In a 2016 Instagram post, Chang said he added the now-iconic pairing after tasting “little nuggets of cold fried chicken with caviar” at legendary chef Wylie Dufresne’s now-defunct Lower East Side eatery, WD50. “I thought it was both perfection & perverse,” Chang wrote. “I loved it. The briny funk of the caviar paired so well with blander notes of fried chicken.” 

Chang, who hosts Dinner Time Live and Ugly Delicious on Netflix, also revealed his favorite way to enjoy the combo: “The best way has been to peel the fried chicken skin, put a dollop of caviar and crème fraîche, and eat it like a little taco.”

(Rustic at Francis Ford Coppola Winery)

While Coqodaq has once again launched fried chicken and caviar into the culinary zeitgeist, the luxe combo is likewise being embraced by scores of other heat-seeking eateries, whether the bird is served with caviar, champagne, or both.

New York’s Sip and Guzzle—a recent off-shoot of famed Tokyo cocktail den The SG Club—dishes out Tea-Smoked Golden Osetra caviar with Puffed Chicken Skin and Koji Butter for $165. Bunny’s Buckets & Bubbles, a diner-style spot in Baltimore, serves its fried chicken buckets with glasses of Champagne, Cava, Prosecco and other approachable bubblies. 

(NoMad London)

Rustic, the restaurant at Francis Ford Coppola’s California winery, is offering a special fried chicken and caviar dish paired with Coppola Diamond Prosecco for the Healdsburg Wine & Food Experience in May. And the restaurant at London’s NoMad Hotel just launched a late-night special pairing chicken wings seasoned with Aleppo pepper, chili and lime with Franck Pascal Fluence Champagne.

Tim Bodell, executive chef of Rustic, says he enjoys fried chicken with caviar so much, it has become a picnic lunch mainstay for his family.

“Topping your fried chicken with a dollop of caviar or other fish roe adds a pop of salty, umami-laden intensity,” Bodell says. “Personally, I love to bring caviar or trout roe as a topping for cold fried chicken. I bring it on picnics with my family to local Sonoma beaches in the summer. It makes our lunches there feel like a special occasion.”

And even if you don’t feel like splurging on Petrossian or Beluga just to spice up some leftover fried chicken, more inexpensive fish roe options work equally well.

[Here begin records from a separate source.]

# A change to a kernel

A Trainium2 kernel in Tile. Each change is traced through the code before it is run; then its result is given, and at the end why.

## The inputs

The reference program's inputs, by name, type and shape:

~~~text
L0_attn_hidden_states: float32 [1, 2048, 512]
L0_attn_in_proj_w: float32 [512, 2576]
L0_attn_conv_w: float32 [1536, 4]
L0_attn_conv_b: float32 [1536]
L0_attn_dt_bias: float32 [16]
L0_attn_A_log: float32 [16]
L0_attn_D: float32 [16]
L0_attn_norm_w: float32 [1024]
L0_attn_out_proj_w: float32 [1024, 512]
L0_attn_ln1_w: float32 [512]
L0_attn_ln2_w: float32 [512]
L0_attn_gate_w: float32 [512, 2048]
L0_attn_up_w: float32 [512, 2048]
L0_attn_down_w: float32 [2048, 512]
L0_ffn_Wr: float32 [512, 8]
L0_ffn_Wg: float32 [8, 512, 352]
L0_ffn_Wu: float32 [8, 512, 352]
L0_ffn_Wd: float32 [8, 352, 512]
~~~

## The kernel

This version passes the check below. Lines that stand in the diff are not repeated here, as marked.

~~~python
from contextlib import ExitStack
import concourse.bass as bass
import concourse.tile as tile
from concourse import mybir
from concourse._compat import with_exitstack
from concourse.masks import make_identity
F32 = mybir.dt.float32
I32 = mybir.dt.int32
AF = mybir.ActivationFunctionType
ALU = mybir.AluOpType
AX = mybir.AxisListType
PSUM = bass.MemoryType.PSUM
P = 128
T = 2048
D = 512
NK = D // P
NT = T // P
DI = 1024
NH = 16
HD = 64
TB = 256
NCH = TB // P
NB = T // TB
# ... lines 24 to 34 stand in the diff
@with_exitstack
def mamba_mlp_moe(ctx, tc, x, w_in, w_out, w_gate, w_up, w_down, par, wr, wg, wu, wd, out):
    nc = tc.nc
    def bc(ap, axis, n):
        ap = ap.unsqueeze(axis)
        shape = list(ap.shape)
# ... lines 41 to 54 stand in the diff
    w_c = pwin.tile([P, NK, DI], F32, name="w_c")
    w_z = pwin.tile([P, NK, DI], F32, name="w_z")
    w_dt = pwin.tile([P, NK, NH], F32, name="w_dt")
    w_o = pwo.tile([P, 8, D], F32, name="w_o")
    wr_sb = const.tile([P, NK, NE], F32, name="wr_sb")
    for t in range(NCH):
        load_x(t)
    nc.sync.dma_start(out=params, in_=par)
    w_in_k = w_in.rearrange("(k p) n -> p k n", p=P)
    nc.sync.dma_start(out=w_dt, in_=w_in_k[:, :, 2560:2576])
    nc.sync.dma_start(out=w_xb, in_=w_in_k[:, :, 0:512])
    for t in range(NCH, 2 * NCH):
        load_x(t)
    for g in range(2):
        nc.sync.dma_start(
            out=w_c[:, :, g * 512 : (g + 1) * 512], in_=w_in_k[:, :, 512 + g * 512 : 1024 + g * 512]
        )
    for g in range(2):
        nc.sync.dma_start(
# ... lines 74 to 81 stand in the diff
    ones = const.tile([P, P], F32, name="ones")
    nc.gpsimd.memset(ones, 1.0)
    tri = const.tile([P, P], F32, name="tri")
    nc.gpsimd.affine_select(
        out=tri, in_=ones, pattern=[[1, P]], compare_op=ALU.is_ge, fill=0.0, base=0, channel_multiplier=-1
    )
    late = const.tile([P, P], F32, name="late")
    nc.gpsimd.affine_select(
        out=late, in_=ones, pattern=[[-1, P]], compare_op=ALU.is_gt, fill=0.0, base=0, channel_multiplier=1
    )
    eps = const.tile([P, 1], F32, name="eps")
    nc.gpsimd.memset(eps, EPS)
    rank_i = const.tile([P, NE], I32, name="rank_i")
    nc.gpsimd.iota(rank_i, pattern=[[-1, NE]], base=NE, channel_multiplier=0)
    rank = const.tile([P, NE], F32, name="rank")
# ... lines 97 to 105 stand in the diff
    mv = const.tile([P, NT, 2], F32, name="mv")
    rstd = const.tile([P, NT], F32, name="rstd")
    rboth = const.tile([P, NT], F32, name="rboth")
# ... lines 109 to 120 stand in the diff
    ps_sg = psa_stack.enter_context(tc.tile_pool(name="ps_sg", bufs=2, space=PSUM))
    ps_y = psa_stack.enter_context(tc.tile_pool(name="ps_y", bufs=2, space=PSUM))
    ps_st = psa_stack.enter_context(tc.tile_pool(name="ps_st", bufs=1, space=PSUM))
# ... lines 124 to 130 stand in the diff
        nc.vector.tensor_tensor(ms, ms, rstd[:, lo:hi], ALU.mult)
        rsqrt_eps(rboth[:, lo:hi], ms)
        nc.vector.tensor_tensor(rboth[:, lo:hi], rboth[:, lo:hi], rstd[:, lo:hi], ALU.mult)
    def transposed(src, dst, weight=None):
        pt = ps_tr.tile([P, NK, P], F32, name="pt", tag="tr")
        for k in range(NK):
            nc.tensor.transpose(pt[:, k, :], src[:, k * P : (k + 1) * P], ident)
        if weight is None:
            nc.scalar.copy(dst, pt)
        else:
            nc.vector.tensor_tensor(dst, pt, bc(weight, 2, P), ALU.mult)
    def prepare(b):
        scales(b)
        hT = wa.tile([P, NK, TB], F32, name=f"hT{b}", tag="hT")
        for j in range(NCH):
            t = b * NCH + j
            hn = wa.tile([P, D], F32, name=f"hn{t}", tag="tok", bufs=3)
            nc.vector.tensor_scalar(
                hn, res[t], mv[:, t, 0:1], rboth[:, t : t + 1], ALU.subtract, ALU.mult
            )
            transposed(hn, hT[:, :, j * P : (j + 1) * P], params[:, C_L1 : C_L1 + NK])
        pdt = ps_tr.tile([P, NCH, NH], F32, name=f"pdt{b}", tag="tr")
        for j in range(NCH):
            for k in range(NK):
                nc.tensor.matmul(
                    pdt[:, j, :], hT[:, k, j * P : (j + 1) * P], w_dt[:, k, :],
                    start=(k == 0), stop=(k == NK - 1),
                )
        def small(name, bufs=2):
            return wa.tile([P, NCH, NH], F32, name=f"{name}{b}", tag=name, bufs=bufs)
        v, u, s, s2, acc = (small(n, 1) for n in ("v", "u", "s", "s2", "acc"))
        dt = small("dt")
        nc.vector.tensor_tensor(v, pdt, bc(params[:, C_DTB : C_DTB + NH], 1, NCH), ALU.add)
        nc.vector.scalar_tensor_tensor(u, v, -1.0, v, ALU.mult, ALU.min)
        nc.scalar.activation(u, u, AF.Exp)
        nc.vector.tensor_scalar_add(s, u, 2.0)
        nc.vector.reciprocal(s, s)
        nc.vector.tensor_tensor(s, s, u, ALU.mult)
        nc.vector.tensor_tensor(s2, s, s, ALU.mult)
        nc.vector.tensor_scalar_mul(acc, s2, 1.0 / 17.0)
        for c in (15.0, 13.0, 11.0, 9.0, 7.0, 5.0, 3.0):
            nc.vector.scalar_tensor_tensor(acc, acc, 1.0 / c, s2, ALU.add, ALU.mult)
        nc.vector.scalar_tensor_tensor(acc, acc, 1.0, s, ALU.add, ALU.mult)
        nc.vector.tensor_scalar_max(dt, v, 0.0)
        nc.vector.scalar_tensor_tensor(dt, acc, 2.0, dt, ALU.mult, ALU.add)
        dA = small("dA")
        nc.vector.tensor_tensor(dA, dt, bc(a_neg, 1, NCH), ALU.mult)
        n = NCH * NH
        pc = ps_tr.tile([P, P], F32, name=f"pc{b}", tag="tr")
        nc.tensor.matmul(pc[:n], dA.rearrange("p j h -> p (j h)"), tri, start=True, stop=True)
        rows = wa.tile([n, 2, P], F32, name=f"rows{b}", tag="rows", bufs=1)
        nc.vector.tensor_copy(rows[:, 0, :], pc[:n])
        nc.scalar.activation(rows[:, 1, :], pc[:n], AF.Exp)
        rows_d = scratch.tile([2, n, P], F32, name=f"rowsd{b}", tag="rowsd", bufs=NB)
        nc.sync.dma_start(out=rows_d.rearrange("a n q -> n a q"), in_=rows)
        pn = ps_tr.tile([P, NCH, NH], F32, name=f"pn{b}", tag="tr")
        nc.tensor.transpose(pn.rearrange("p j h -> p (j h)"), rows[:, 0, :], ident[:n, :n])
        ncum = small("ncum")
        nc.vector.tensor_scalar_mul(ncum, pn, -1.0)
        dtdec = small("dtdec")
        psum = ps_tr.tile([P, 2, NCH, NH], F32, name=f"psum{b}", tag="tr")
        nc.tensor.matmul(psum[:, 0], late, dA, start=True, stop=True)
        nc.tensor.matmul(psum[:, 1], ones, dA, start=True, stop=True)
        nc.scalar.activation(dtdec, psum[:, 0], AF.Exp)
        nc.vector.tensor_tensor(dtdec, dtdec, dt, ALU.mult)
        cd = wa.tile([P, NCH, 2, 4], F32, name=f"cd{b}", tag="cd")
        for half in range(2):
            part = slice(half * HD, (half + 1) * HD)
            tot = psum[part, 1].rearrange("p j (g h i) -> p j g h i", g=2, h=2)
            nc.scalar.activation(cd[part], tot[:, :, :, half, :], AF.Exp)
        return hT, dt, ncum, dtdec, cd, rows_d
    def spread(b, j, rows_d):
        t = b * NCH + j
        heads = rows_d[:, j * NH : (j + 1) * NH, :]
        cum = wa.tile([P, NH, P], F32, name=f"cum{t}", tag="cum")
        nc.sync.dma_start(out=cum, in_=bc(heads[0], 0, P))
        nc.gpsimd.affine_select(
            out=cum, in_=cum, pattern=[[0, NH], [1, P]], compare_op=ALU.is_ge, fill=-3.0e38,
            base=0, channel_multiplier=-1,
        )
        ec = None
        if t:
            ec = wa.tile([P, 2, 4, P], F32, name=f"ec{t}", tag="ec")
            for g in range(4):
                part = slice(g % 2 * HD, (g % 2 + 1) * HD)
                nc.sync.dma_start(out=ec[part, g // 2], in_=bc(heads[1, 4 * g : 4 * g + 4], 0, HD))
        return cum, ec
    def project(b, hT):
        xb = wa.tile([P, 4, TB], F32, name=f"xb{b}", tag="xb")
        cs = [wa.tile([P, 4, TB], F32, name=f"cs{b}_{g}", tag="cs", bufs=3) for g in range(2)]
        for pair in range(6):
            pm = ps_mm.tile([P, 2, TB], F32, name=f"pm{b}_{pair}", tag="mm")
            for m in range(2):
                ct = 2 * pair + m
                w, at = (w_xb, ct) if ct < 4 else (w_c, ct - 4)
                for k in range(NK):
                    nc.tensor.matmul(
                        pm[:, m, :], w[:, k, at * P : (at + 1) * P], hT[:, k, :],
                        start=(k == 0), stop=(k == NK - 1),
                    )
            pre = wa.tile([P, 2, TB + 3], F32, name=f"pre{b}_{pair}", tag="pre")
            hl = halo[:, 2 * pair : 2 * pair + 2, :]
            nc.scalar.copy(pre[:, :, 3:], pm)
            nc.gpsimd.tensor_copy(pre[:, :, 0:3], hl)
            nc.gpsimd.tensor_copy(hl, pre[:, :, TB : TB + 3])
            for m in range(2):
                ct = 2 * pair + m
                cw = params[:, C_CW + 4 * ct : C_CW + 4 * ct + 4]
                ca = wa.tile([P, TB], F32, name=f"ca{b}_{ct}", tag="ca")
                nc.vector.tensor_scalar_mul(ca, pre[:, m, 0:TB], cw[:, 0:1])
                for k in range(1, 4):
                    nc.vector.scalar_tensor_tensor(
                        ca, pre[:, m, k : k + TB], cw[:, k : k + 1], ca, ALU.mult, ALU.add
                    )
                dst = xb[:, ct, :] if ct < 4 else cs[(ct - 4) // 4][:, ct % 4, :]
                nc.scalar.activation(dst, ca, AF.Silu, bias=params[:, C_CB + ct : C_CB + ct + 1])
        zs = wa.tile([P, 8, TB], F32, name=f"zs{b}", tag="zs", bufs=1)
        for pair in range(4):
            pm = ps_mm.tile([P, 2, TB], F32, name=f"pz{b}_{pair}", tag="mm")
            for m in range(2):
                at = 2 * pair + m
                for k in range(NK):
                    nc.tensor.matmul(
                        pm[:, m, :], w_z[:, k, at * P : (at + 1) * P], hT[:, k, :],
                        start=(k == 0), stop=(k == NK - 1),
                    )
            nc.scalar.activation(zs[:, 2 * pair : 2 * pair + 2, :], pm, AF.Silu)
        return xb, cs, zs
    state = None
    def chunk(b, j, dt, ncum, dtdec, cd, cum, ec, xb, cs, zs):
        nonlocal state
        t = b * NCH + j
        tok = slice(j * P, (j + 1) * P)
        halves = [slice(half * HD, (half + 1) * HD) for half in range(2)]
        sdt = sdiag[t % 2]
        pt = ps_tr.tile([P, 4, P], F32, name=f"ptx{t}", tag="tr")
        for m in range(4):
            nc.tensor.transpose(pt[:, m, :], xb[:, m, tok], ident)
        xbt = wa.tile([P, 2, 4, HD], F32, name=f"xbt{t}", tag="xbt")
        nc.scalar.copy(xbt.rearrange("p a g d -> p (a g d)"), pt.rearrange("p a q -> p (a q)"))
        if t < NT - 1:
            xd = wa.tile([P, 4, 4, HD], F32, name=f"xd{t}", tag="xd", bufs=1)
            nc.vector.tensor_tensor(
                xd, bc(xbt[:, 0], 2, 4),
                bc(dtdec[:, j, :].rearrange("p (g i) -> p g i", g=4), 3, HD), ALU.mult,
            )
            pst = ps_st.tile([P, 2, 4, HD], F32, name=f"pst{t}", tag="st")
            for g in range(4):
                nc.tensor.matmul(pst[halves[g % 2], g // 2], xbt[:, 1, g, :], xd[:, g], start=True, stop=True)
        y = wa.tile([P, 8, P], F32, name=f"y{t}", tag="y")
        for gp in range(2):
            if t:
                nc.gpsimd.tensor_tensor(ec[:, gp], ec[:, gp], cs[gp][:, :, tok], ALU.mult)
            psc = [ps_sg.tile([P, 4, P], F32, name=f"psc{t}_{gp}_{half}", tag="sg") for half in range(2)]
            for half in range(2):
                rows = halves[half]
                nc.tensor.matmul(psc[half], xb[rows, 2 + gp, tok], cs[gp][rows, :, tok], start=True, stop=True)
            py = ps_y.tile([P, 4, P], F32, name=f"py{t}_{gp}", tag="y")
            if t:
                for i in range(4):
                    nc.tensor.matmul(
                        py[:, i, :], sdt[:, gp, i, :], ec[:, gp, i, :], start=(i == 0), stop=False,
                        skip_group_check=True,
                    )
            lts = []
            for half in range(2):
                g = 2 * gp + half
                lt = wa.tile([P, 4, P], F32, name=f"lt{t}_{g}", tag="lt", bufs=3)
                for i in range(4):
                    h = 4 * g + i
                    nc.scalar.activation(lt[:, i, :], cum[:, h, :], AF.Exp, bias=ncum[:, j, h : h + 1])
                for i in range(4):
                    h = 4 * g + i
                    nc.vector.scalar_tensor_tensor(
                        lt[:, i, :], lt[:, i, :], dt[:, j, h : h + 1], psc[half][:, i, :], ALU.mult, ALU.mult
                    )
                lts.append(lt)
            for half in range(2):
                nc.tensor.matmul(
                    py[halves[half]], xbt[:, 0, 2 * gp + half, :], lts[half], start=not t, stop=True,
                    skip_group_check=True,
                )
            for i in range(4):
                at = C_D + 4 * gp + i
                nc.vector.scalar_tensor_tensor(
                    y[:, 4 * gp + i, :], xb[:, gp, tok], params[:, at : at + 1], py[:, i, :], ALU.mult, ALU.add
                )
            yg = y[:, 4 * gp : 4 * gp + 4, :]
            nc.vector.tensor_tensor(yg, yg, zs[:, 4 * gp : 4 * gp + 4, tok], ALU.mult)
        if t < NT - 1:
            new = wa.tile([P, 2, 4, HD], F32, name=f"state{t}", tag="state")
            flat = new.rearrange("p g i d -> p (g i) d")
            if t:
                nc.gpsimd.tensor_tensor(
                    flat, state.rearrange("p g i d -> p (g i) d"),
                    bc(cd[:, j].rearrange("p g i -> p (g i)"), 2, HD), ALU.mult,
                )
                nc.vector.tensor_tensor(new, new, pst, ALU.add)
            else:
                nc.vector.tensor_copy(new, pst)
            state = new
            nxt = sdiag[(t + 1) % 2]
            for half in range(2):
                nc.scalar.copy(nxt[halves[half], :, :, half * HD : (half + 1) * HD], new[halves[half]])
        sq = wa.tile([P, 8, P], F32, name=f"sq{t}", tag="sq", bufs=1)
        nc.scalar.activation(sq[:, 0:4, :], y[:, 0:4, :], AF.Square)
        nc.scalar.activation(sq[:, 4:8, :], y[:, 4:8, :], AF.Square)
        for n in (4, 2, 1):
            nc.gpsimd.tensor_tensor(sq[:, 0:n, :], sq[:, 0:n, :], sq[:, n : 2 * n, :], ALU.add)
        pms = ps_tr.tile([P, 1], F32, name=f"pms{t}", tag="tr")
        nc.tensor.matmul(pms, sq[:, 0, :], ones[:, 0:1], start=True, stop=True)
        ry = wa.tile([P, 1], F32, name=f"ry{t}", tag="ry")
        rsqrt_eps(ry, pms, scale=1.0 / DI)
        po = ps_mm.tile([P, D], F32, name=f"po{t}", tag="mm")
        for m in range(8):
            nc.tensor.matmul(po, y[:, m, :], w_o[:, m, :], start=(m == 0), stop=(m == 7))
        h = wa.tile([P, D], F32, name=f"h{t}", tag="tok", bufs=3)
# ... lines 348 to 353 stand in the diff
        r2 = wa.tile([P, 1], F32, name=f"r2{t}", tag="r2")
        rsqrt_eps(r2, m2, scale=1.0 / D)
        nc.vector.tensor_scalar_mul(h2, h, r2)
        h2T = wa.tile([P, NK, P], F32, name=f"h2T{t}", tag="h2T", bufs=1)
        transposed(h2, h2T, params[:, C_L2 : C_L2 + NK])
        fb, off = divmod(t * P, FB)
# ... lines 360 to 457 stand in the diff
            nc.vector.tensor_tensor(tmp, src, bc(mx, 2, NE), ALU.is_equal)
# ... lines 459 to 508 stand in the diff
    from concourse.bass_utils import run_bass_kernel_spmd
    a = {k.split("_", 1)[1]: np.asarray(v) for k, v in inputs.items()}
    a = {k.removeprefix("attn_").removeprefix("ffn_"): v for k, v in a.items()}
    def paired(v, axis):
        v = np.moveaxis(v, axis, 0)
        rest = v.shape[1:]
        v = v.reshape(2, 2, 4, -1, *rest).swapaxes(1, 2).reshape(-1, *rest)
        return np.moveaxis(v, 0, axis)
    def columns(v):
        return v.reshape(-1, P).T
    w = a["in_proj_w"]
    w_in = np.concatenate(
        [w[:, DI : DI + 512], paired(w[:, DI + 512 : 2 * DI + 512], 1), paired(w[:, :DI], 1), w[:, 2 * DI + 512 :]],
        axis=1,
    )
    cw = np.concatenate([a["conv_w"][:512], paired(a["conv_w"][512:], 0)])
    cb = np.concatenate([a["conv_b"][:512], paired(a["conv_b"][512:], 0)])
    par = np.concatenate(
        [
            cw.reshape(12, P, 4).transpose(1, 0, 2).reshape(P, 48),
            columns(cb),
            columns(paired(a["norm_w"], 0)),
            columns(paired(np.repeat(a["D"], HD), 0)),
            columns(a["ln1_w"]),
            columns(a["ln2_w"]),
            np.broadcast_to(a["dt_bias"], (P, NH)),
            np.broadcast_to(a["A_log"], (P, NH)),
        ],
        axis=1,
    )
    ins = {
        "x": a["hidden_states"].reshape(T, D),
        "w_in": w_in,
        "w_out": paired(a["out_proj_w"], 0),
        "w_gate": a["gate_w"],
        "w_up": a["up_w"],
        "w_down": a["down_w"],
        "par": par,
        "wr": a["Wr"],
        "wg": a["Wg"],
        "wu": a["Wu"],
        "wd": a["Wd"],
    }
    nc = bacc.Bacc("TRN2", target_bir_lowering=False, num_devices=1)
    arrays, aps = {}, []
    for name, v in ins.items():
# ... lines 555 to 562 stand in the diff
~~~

“Trout roe is ideal,” Bodell adds. “It’s milder and not as fishy-tasting as salmon roe, so it won’t dominate the mild flavor of the chicken meat. It also has a sweet-salty balance that, combined with its large pearls and firmer, lightly-cured exterior, means that it pops on the palate with an explosion of flavor. Plus, the roe’s brilliant orange pearls make a stunning presentation.”